DNC et transhumances menacées : l’Ariège exige des mesures avant l’arrivée des troupeaux

Rédigé le 26/02/2026
Stephanie Leborne

À quelques semaines des transhumances, Philippe Lacube, président de la Chambre d’Agriculture de l’Ariège, dénonce les failles du protocole sanitaire et réclame des mesures concrètes pour protéger les troupeaux.

Si les éleveurs, producteurs et commerçants ariégeois sont cette année absents de l’édition 2026 du Salon de l’agriculture qui se tient à Paris jusqu’au 1er mars, pas question pour les élus de ne pas être autour de la table des débats et des négociations.
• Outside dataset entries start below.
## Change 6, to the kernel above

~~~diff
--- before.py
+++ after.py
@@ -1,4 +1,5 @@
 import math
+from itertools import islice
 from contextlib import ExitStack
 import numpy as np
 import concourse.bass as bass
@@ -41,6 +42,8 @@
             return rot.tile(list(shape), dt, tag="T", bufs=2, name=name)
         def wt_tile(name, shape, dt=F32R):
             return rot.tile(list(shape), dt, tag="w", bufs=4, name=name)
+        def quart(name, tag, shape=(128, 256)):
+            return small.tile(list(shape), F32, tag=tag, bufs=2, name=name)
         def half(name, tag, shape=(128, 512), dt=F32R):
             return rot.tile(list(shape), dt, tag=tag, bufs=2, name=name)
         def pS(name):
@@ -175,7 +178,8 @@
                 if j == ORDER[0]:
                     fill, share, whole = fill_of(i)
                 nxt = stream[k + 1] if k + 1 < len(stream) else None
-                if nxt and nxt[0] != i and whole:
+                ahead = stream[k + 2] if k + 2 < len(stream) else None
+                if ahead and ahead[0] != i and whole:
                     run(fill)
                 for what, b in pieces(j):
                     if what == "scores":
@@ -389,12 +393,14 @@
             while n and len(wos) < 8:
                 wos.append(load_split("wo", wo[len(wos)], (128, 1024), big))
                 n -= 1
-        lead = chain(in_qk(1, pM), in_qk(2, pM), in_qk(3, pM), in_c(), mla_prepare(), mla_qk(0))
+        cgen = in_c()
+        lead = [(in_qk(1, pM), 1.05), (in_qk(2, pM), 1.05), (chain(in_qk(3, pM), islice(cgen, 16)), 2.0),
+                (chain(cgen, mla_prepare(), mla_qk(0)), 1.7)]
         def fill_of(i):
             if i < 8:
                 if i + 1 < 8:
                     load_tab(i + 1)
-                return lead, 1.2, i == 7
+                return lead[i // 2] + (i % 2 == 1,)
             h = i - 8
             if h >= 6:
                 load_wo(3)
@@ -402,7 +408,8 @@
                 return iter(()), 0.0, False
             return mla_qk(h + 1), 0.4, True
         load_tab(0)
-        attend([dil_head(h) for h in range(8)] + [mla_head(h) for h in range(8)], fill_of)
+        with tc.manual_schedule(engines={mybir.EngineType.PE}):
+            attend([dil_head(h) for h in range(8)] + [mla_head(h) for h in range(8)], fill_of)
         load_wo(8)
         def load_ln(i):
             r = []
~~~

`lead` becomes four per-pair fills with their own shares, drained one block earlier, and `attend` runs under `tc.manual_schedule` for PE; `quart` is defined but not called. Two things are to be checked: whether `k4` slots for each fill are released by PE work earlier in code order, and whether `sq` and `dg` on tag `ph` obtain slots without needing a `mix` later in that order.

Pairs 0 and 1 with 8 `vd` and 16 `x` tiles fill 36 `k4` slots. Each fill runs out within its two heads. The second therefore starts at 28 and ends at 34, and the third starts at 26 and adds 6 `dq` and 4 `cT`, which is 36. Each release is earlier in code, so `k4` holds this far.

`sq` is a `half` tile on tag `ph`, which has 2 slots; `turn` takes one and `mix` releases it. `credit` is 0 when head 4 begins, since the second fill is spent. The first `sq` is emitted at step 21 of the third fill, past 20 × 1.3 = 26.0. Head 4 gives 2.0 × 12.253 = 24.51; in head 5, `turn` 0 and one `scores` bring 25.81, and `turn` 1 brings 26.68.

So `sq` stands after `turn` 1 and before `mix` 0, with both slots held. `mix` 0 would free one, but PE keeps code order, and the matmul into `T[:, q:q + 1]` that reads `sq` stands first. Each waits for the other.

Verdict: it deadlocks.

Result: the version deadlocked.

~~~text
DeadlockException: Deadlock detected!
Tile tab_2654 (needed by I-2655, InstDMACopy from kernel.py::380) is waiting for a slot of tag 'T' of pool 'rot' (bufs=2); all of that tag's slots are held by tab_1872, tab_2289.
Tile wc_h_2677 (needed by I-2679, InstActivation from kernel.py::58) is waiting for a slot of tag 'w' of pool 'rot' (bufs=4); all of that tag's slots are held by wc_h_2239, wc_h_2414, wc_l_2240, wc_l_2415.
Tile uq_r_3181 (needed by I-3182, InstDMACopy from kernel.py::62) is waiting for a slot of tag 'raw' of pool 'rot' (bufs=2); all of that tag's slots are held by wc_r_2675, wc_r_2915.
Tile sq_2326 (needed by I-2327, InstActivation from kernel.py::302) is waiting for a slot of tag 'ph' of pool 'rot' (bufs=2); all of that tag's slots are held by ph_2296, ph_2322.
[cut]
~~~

Philippe Lacube, le président de la Chambre d’Agriculture de l’Ariège, a donc fait le déplacement pour, entre autres, rencontrer ses homologues : « Ma place est ici parce que le salon, c’est aussi une compilation de rendez-vous politiques qui sont majeurs et où, en tant que président de la Chambre de l’agriculture, je me dois d’être, évidemment. Et ils sont nombreux pendant les quelques jours où je serai là. »

La future PAC au coeur des réunions de travail

Parmi les temps forts de son agenda figurent la réunion des 13 présidents des chambres d’agriculture d’Occitanie, une rencontre avec Carole Delga, présidente de la Région Occitanie, mais aussi des réunions de travail consacrées à la future Politique agricole commune (PAC). Ces échanges se tiennent notamment avec l’Association nationale des élus de la montagne. « Là, c’est un travail de fond qui commence, de lobbying par rapport à la future PAC, qui est quand même un enjeu essentiel pour notre département« , souligne Philippe Lacube.

Du côté des élus et des syndicats présents au Salon international de l’agriculture (62e édition), le protocole sanitaire lié à la dermatose nodulaire contagieuse (DNC) s’impose comme la principale source d’inquiétude. Une préoccupation d’autant plus vive que la ministre de l’Agriculture, Annie Genevard, affirme, de manière catégorique, que la DNC a disparu du territoire depuis le 2 janvier dernier. Un discours officiel que les éleveurs peinent à partager. « J’ai du mal à comprendre la communication du ministère et de la ministre, convaincus que la DNC est derrière nous. Je ne le crois pas. Je pense que cette maladie est latente, qu’elle est présente », alerte Philippe Lacube. En effet, à quelques semaines des transhumances, les risques inquiètent fortement la profession.

Des transhumances sous haute tension

« Plusieurs points sont pour nous très graves. Le premier, c’est le protocole d’abattage. On n’a pas du tout avancé. Ce qui veut dire que si on avait un cas au moment des transhumances sur une estive où il y a 1 500 animaux, on tuerait tout ? C’est impossible à entendre », dénonce l’éleveur. Autre point de crispation : l’arrivée des troupeaux transhumants dans les Pyrénées, en provenance de zones indemnes.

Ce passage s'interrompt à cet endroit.